Neither Coca-Cola, ILSI-China, nor the Chinese health ministry responded to Greenhalgh and her co-authors before their report went live.

“We’ll see how they’ll respond now,” she said.

Coca-Cola sent the below statement via email in response to Gizmodo reaching out for comment.

We recognise that too much sugar isn’t good for anyone. In fact, we support the current recommendation by several leading health authorities, including the World Health Organization (WHO), that people should limit their intake of added sugar to no more than 10% of their total energy/calorie consumption. We’ve begun a journey toward this goal.

We are rethinking many of our recipes around the world to reduce sugar, and we are exploring and bringing to market new sugar alternatives that help us keep the great tastes people love, but with less sugar and fewer calories.

In China, we are committed to offering a full and growing portfolio of diverse beverage choices that cater to evolving consumer needs. We have launched over 22 low- or no-sugar products under 13 brands – including our first unsweetened tea–and three fibre-plus products to provide consumers with more low-calorie and nutrition-enhanced alternatives.

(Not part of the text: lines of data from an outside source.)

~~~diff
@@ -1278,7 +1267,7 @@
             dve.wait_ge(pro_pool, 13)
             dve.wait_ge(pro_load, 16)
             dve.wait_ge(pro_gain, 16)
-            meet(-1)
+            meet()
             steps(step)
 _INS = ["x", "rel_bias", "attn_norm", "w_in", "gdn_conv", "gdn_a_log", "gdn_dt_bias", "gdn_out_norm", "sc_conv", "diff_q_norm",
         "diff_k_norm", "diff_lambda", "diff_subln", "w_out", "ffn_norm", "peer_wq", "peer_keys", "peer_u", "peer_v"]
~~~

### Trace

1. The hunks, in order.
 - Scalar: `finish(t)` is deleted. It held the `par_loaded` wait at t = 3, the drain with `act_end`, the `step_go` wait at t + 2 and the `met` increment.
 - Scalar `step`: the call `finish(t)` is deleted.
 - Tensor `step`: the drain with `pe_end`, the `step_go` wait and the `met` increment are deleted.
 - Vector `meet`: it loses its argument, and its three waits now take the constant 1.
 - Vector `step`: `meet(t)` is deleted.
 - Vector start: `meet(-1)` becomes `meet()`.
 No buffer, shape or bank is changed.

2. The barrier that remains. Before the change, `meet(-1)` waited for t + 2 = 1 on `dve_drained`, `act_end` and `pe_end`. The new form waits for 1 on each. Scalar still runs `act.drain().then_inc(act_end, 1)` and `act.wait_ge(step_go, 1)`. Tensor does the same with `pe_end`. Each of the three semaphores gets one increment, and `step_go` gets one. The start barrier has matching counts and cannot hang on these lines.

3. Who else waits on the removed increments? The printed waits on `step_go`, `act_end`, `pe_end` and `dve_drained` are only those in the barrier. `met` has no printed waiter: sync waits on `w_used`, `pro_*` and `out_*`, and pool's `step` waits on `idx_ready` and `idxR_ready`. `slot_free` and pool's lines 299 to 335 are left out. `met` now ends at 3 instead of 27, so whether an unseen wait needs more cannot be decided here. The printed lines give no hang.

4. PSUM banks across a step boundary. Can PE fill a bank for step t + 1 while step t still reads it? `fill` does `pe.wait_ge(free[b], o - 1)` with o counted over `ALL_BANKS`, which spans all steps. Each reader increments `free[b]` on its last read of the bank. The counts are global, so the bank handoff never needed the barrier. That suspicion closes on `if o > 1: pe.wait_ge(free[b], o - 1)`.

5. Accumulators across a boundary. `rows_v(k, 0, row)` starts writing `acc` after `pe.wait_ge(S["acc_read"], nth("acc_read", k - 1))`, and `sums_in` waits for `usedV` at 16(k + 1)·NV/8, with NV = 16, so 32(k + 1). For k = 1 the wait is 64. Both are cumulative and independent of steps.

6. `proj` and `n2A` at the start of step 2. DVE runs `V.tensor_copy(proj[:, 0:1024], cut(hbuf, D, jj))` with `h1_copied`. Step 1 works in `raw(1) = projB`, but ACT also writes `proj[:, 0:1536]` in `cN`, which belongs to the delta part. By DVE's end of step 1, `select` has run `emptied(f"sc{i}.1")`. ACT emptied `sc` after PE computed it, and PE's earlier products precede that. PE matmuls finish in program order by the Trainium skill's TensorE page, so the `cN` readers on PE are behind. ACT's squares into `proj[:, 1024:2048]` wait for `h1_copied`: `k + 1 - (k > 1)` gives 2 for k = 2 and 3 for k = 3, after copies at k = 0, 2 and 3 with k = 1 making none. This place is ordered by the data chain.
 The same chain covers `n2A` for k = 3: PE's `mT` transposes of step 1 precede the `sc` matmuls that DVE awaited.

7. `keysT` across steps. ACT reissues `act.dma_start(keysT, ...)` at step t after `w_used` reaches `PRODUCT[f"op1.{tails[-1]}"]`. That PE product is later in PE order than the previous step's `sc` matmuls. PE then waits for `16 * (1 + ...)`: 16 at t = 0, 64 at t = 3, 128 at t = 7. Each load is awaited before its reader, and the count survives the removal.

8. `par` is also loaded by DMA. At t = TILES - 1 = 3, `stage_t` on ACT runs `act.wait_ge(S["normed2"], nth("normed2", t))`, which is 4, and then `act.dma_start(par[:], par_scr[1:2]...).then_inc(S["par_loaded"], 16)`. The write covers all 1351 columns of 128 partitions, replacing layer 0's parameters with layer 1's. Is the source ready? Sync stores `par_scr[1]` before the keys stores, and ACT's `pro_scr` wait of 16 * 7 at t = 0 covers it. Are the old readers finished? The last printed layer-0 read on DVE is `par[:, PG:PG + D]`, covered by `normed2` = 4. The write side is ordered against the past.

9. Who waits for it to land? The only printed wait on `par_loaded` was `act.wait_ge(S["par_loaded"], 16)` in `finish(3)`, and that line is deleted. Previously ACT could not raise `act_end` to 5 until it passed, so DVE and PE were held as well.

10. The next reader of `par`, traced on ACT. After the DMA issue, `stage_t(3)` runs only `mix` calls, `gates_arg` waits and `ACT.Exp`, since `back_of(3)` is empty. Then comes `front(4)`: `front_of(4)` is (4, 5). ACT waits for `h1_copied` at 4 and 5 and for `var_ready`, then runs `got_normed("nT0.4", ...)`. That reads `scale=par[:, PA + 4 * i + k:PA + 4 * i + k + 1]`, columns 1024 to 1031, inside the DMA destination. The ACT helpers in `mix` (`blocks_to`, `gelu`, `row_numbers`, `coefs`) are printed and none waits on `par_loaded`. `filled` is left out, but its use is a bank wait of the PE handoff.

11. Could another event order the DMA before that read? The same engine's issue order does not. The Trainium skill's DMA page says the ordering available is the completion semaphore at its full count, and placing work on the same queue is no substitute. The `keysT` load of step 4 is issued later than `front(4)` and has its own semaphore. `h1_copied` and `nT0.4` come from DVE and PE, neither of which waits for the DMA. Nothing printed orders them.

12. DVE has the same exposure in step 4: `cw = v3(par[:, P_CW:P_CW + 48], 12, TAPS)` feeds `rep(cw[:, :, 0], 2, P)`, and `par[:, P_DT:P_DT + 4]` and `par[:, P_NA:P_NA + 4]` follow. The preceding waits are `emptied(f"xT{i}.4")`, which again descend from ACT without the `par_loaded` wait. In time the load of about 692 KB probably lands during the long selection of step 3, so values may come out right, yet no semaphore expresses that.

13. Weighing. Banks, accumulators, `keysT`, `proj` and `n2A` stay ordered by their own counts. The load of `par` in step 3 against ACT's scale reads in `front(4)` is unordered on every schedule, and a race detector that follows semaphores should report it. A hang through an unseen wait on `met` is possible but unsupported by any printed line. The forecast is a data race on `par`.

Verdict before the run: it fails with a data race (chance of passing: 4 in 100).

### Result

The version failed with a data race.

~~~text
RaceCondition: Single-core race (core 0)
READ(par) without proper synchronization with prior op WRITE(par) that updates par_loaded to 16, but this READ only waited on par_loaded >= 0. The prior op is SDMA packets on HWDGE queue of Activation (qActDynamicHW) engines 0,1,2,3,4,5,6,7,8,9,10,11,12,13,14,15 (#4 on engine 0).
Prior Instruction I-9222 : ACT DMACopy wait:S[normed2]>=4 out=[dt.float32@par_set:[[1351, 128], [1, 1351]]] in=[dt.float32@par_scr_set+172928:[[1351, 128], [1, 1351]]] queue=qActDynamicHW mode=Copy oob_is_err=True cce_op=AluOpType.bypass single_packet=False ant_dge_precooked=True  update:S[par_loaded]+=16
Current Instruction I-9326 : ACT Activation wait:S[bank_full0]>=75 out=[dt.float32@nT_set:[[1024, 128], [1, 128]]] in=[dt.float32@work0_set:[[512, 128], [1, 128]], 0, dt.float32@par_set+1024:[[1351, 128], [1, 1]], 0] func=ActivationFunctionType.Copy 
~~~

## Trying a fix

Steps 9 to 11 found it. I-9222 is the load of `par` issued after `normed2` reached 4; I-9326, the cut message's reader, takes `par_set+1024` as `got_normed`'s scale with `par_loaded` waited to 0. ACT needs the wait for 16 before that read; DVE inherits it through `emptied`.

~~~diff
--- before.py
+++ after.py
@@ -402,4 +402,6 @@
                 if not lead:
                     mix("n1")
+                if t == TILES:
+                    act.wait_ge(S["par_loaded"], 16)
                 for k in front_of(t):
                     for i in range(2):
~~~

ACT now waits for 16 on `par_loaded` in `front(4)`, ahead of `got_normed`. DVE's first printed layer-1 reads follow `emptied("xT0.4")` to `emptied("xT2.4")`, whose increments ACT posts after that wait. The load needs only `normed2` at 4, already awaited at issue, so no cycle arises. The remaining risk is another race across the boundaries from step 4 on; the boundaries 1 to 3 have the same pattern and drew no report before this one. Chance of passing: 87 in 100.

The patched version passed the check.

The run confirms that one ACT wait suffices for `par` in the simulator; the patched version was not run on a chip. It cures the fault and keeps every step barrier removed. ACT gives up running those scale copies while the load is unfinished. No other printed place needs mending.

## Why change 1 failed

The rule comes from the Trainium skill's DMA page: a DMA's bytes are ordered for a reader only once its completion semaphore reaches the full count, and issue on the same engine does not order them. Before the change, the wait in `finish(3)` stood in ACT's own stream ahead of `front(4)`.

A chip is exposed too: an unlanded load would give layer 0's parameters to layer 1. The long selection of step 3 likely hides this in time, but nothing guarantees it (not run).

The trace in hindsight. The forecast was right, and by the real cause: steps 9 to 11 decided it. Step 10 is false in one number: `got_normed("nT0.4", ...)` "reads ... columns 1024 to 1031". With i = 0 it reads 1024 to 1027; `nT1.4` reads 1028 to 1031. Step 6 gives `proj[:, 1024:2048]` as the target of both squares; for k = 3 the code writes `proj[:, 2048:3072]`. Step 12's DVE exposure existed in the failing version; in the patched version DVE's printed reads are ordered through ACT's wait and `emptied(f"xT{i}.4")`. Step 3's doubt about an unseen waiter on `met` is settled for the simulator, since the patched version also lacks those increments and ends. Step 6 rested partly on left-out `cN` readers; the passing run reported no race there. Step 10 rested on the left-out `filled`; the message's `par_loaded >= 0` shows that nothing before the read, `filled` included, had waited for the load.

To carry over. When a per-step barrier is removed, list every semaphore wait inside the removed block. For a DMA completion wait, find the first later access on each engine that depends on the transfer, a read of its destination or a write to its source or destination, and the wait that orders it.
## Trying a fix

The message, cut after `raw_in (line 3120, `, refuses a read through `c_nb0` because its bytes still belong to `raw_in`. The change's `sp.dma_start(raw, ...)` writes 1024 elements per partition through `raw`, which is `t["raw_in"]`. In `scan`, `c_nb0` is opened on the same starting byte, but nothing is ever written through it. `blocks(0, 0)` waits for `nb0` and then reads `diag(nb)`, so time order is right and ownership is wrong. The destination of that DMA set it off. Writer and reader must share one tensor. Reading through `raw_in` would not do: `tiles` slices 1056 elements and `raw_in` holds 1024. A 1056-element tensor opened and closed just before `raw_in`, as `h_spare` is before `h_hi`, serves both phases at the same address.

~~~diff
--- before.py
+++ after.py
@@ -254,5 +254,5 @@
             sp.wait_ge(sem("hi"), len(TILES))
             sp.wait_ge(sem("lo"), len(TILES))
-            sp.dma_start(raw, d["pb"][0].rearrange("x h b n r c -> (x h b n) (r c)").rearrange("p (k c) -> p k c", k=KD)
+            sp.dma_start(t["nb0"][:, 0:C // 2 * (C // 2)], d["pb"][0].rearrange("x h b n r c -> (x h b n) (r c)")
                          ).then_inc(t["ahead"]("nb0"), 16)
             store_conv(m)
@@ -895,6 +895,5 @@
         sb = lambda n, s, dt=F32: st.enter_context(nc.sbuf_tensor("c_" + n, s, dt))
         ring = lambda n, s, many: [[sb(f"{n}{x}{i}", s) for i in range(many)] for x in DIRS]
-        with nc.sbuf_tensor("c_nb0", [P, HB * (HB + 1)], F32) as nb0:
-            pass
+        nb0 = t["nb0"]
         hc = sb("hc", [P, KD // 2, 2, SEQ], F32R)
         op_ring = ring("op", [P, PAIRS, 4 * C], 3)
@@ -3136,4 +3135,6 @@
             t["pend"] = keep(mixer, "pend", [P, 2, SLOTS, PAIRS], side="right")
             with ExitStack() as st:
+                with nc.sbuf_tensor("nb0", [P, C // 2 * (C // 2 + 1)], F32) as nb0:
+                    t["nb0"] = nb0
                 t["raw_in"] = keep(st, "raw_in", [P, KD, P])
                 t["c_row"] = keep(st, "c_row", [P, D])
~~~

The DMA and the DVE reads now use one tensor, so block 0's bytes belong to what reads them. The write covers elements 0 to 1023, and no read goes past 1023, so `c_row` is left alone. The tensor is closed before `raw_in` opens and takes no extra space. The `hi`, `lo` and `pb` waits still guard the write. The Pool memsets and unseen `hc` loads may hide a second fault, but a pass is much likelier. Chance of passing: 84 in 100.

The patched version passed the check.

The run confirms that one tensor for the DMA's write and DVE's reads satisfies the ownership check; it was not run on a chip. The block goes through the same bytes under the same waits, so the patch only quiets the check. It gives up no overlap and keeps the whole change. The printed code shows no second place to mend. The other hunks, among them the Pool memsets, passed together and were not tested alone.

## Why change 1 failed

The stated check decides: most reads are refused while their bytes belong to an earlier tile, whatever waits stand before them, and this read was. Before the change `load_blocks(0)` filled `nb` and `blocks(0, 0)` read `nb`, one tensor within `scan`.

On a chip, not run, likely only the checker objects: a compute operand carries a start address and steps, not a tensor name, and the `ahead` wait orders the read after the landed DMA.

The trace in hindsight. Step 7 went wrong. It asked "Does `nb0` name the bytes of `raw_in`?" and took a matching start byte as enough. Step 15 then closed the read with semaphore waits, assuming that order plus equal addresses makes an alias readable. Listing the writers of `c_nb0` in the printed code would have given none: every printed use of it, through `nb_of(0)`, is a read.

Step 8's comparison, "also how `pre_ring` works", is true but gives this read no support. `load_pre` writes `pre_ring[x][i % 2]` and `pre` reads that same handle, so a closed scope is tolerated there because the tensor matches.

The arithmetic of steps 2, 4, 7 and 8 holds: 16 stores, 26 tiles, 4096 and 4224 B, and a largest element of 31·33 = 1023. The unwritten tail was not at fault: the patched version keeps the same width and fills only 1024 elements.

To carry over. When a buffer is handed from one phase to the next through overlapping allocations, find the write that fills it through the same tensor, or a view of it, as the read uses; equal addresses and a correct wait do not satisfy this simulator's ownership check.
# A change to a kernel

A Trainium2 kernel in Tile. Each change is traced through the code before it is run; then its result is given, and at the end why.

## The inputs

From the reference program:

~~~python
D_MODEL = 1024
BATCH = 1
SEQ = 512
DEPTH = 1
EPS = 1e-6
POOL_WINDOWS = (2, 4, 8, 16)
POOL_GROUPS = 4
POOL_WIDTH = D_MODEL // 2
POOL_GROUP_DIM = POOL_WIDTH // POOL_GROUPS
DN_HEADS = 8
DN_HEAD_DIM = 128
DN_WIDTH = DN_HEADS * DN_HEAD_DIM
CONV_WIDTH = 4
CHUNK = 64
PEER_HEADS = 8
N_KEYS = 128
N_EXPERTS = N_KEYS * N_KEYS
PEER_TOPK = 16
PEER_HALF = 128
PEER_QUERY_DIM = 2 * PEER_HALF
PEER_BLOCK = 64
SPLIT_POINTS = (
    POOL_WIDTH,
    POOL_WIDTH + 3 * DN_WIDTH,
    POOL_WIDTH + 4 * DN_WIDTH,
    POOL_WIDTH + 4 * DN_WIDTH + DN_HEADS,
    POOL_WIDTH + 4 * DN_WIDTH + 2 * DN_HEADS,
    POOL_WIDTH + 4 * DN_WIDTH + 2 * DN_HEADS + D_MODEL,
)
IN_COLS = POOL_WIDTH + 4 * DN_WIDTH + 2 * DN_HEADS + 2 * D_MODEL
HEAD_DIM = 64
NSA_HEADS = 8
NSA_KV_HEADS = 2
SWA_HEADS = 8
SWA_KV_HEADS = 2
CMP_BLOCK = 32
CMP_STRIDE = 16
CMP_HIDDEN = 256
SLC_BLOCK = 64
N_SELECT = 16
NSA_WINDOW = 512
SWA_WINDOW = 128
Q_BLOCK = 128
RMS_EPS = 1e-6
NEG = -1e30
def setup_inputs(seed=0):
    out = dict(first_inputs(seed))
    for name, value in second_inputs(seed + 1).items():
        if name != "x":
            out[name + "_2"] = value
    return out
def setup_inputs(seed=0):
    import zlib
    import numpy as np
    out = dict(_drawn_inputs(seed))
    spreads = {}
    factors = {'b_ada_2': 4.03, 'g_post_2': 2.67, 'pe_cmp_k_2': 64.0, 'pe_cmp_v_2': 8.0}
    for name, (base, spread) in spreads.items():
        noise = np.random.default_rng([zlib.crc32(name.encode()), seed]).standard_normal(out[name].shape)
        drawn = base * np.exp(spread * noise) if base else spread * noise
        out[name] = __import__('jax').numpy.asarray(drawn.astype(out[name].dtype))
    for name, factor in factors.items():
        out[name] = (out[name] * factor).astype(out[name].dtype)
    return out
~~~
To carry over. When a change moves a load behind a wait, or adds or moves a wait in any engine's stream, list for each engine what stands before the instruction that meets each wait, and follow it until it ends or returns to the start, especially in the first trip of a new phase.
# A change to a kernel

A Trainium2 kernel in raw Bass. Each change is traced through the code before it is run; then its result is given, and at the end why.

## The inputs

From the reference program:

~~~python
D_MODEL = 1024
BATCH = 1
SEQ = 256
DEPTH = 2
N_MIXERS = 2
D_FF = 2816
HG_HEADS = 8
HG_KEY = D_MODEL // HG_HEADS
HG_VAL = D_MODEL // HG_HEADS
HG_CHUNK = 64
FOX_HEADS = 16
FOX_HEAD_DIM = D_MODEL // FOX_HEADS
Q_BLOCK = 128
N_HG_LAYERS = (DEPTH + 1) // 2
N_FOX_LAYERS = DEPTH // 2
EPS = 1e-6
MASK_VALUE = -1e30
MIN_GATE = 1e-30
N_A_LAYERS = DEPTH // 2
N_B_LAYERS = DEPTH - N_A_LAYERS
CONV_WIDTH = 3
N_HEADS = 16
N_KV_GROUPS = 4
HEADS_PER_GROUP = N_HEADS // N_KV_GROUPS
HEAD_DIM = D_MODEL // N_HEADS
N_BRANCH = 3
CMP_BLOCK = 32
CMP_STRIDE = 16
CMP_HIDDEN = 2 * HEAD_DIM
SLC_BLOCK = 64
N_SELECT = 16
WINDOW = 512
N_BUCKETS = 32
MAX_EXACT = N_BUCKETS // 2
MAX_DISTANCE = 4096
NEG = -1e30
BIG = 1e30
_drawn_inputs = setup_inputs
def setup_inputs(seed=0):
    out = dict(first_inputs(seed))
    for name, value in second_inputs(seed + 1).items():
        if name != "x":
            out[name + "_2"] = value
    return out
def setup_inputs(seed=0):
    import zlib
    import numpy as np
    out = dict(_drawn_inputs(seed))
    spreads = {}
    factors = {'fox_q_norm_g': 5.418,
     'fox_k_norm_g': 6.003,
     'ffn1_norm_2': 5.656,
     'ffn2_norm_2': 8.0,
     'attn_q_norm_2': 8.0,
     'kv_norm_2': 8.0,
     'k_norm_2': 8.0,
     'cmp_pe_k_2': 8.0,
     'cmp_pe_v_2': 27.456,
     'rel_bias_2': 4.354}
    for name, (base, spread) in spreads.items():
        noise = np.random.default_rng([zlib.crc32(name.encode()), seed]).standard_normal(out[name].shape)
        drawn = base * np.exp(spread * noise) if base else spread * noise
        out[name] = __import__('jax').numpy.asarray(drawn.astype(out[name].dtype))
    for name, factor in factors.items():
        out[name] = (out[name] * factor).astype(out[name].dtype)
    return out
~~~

Coca-Cola China is also making low- and no-sugar products and smaller packages more accessible to consumers and in more points of sale, as well as providing clear and easily-accessible product information to help consumers make informed choices.

The Coca-Cola Company has listened closely to those in the public health community and other stakeholders to better understand the most appropriate role we can play to support the fight against obesity in a way that is credible, transparent, and beneficial for everyone.

In 2015 we made a commitment to publicly disclose our financial support of health and well-being related scientific research and partnerships. We have kept that promise and we continue to publish regular updates on our online, searchable database.

In addition, the company decided in 2017 not to provide, either directly or through a third party (such as a trade association), all of the funding for well-being scientific research. The Coca-Cola Company does not conduct its own research on health and well-being. Rather, we support research efforts by independent and respected research institutions and universities. Under our guidelines, we will provide financial support for such research only if a non-Coca-Cola entity funds at least 50% of the cost.

Our previous support of such research produced scientifically valid results, but we recognised an opportunity to avoid some of the questions that result when we are the sole funder.